Einunddreißigstes Kapitel
    Die Welt schwankt wie eine Hängematte
    Vielleicht liegt der eigentliche Gewinn des Älterwerdens darin, daß frühe Erinnerungsbilder in der Rückschau erst an ihren richtigen Platz rücken. Ihre Bedeutung wird ihnen Jahrzehnte später nachgeliefert. Was ich auf meiner Indien-Reise nach dem Abitur erlebt habe – Indien-Reisen mußten damals sein –, jetzt, nach Winnies Tod und Beate Colisées Sturz in die Dämmerung, glaubte ich es erst wirklich zu verstehen.
    Wenn es stimmt, was die Inder zu wissen meinen, daß Gott die Welt ist und die Welt Gott, dann habe ich Ihn schon einmal gesehen, lange sogar, mehr als anderthalb Stunden, in großer Hitze, in Abendstimmung, rosigem, die Luft mit Verheißung anfüllendem Schein. Ein indisches Morgen- und Abendrot taucht den Tag jedesmal in den Zustand einer Erwartung des Außerordentlichen, und wenn die beißend helle Sonne diese Erwartung auch immer wieder enttäuscht, der Lichtzauber ist stärker. Er bringt die Erwartung zurück: auf etwas Riesengroß-Neues, daß die Welt sich spalte und in Wehen ächze und eine zweite Welt aus sich hervorpresse, weniger kann es gar nicht sein, und so war ich denn richtig eingestimmt auf den Auftritt der Göttin, des Gottes, der Welt als Person.
    Das sandige Gelände am Rand einer größeren Stadt Südindiens, wo die Zersiedelung in Öde überging, die bäuerliche Nutzung schon aufgegeben war und die Spekulanten mit dem Abstecken der Grundstücke begannen, war nun rosa übergossen, die Farben übersetzten sich für mich in einen saugenden Orgelakkord, als werde eine Ziehharmonika sachte immer weiter auseinandergezogen und bringe nie endende Feinstdissonanzen hervor. Götterstatuen aus grell bemaltem Beton waren ins freie Feld gestellt, ein niedriges Mäuerchen umgab das Geviert des zukünftigen Tempels. Die niemals in das Korsett einer Orthodoxie gegossene Religion gebar überfruchtbar immer neue Heiligtümer, neue Gottesepiphanien. Nahe den Müllhalden war heiliges Land entdeckt geworden, und die blau- und weißhäutigen Göttergiganten hatten es sogleich besetzt.
    Aber der Menschenhaufen war von den übergroßen Götterbildern abgewandt und auf ein bewegenderes Bild gerichtet. Die bunten Betongötter hatten Äquivalente aus Fleisch und Blut. Um einen mit glitzerndem Stanniol verkleideten Thron stand ein prunkvoll kostümierter Hofstaat. Dick geschminkte junge Männer, als Frauen göttlicher Herkunft maskiert, als dämonische geflügelte Wächter, als blauhäutige kettengeschmückte Götterknaben gekleidet und schamanisch-phantastisch frisiert, hatten die im Kontrast zur Schminke trüb und unrein wirkenden Augen auf den Thron gerichtet. Dort saß ein als Kali, die schreckenerregende Göttin, die verschlingende und lebenspendende große Mutter, gekleideter Mensch.

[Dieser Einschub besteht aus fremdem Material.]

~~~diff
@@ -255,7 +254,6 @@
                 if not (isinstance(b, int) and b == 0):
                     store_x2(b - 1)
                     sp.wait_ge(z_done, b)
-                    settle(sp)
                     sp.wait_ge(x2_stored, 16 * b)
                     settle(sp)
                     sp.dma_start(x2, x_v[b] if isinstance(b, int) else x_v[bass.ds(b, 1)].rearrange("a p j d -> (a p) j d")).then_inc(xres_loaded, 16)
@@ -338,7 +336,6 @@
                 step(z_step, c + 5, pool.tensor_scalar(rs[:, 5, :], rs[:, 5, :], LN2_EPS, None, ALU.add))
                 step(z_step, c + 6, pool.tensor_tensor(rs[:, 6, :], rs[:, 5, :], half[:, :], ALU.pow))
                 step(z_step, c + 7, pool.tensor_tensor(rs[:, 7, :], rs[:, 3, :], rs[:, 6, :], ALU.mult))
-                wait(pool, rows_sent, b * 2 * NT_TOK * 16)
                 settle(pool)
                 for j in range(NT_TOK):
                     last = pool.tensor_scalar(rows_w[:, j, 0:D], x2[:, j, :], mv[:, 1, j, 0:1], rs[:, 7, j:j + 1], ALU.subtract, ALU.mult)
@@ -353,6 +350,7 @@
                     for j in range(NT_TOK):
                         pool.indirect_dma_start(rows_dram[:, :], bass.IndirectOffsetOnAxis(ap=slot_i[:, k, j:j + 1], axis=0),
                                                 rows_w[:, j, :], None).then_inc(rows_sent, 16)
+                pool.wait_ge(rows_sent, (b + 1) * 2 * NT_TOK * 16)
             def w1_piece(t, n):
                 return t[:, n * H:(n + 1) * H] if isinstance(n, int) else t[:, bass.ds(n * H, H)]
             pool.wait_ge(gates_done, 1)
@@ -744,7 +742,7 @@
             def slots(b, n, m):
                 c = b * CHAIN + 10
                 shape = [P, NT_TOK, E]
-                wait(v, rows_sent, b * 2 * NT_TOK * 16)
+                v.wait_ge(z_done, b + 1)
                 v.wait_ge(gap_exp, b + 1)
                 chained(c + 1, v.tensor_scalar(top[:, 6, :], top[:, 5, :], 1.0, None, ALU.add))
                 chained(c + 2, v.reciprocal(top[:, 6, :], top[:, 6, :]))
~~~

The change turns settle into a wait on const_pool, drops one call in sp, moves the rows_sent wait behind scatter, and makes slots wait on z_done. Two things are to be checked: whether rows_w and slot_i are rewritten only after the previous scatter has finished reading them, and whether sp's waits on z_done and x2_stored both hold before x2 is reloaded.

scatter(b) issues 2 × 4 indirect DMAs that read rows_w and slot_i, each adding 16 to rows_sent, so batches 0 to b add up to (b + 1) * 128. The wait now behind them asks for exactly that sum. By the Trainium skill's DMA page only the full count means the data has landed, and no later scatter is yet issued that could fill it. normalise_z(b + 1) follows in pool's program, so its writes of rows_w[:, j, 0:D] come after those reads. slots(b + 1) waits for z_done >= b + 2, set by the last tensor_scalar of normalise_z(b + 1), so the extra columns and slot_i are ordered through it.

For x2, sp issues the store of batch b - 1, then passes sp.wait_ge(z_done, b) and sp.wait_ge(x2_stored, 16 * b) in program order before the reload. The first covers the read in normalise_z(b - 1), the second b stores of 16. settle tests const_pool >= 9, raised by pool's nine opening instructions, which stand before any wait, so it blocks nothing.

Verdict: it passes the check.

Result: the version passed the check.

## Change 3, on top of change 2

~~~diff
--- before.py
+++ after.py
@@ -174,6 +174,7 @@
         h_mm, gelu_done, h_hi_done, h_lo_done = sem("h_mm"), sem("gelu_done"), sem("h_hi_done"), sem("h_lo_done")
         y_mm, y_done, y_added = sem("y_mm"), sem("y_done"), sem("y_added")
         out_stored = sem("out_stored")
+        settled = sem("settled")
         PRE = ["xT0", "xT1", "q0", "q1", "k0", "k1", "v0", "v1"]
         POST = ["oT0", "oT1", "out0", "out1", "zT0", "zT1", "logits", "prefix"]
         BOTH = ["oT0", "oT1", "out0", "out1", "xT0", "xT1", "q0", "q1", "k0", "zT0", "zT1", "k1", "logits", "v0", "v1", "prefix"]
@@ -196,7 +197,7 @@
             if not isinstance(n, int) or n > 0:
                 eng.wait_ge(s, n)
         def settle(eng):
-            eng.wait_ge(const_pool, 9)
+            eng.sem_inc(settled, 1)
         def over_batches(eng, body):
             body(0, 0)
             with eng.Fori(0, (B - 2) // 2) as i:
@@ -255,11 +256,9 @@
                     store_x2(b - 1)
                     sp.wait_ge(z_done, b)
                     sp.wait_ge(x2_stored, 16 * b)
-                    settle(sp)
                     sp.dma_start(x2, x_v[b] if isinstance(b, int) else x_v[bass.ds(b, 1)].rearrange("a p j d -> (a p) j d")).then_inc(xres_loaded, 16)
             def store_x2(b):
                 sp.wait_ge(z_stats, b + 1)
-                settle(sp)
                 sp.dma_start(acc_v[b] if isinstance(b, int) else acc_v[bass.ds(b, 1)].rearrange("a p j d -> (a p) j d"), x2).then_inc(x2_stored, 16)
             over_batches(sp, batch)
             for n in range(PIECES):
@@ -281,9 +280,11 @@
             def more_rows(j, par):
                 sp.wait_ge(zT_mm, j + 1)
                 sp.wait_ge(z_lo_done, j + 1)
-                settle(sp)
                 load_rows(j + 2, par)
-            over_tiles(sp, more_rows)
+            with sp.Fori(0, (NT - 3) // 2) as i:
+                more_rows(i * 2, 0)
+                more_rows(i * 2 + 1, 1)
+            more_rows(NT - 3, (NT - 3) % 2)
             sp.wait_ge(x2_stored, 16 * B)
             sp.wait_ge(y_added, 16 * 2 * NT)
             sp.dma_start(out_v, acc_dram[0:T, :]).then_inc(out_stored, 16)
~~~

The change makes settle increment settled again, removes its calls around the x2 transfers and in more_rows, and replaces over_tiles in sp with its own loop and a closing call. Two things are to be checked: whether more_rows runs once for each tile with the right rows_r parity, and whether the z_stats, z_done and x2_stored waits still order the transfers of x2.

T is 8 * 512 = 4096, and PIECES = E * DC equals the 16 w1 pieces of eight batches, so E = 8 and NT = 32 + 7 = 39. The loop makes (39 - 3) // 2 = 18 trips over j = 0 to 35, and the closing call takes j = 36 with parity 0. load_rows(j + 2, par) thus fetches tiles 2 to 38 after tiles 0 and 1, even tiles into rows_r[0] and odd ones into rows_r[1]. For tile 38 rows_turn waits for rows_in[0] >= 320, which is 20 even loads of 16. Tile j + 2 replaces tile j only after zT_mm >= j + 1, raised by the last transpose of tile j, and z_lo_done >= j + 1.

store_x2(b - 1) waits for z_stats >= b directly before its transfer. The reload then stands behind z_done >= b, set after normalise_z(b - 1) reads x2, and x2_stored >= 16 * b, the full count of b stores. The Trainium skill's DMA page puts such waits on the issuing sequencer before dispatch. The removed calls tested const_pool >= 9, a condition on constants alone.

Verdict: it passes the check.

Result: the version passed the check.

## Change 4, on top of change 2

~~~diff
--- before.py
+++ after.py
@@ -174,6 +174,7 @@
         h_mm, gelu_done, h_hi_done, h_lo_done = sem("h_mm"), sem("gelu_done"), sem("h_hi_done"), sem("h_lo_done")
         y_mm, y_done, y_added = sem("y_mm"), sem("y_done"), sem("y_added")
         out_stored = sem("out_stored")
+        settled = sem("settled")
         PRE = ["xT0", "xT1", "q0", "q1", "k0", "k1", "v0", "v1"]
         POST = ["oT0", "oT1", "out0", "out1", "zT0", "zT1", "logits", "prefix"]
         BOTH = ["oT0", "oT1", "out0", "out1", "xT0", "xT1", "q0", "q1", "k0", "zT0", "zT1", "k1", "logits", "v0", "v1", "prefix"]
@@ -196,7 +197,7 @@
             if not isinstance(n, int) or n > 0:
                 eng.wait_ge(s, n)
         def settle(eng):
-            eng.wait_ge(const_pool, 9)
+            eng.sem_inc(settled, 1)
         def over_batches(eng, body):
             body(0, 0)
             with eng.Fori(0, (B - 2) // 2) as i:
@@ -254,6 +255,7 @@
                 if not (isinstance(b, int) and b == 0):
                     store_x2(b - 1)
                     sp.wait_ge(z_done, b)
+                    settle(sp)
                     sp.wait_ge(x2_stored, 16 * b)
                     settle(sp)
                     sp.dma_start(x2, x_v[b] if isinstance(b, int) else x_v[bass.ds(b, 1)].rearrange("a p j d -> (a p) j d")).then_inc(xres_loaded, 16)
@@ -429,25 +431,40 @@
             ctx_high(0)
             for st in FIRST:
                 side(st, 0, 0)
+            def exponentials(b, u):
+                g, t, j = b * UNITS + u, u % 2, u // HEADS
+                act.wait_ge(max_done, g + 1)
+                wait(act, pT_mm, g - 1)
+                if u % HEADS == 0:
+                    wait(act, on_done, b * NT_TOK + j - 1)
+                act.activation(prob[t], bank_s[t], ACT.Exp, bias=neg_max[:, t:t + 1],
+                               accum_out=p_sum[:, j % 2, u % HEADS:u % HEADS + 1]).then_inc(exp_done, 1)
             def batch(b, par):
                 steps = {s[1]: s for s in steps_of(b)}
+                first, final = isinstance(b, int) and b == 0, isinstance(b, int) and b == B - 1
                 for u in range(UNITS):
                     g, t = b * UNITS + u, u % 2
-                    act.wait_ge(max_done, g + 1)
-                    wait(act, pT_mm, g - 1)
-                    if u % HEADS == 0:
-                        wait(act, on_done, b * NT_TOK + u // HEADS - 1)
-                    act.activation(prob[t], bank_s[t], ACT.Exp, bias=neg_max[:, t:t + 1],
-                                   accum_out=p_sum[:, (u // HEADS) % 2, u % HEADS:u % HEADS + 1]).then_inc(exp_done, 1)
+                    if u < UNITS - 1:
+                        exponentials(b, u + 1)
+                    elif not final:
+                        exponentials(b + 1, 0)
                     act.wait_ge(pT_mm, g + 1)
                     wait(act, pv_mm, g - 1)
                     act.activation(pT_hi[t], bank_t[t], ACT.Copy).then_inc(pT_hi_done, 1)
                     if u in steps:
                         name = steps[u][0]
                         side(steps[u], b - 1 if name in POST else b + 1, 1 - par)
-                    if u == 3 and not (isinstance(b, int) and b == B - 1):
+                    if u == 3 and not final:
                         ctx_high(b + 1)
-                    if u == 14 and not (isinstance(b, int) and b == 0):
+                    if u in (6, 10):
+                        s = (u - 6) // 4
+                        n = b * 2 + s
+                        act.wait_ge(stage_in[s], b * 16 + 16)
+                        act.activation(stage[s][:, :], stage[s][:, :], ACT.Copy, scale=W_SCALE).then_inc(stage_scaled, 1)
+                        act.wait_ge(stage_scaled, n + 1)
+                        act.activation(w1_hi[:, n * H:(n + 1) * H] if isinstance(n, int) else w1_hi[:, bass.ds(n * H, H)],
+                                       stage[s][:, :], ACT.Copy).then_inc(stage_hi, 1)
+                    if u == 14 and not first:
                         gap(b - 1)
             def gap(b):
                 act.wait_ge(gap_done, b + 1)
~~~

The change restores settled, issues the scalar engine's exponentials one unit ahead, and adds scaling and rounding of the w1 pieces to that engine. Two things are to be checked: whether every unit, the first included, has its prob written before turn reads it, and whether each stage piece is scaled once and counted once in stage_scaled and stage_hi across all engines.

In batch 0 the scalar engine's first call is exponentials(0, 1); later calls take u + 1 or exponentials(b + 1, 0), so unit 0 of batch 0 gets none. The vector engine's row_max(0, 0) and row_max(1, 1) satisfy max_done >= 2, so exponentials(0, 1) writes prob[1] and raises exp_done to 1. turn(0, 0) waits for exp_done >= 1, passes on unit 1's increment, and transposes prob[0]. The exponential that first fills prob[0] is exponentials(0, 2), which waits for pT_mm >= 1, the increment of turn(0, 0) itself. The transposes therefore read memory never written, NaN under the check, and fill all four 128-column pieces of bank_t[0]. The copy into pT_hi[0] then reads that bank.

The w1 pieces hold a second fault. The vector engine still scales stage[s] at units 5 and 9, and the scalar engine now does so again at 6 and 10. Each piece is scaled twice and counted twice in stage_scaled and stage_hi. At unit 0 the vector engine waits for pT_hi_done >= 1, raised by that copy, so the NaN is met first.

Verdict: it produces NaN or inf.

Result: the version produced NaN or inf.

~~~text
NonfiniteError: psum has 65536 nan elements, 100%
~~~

Mann oder Frau? Wahrscheinlich doch Mann, denn es war ein Riese, ein fetter, mit hängenden Brüsten und mächtigen Schenkeln in den Thron gedrückter unförmiger Riesensäugling. Auf dem Kopf trug er die hohe Götterkrone aus Stanniol, um den Hals ein brustpanzerartiges Collier, gleichfalls aus knittrigem Stanniol. Sein Gesicht war rot geschminkt mit hohen fetten Backen. Die Lippen formten einen Fischmund, aus dem der Speichel blasig blubberte. Die ganze Schauspielerschar mit mager-muskulösen Kinderkörpern, in ihrer Geschminktheit zugerichtet wie zu einem satyriconhaften Fest, gehörte dem Menschengeschlecht an, aber die Göttin eindeutig nicht. Sie war zu groß. Sie überragte alle. Ihre Schenkel waren so dick wie der ganze Körper eines der jungen sie umstehenden Männer mit ihren Perücken und Diademen. Sie schwankte in ihrem Thron, einem hohen Friseursessel, der unter der Goldpapierdekoration hervorsah. Es gelang ihr kaum, die Augen offenzuhalten, obwohl sie es versuchte. Sie murmelte vor sich hin. Sie warf den hochgekrönten Kopf hin und her wie in tiefem Traum auf dem Kopfkissen. Die Wächter mit Schnurrbärten und Flügeln paradierten vor ihr mit Schwertern und Spießen. Sie alle hier waren Diener der Gottheit, blickten aber zugleich auch auf sie wie auf einen dicken Haufen Unglück, auf einen gestrandeten Walfisch, einen verendenden Elephanten, der sich nicht mehr erheben, mit einem ungezielten Tritt aber immer noch verwunden kann.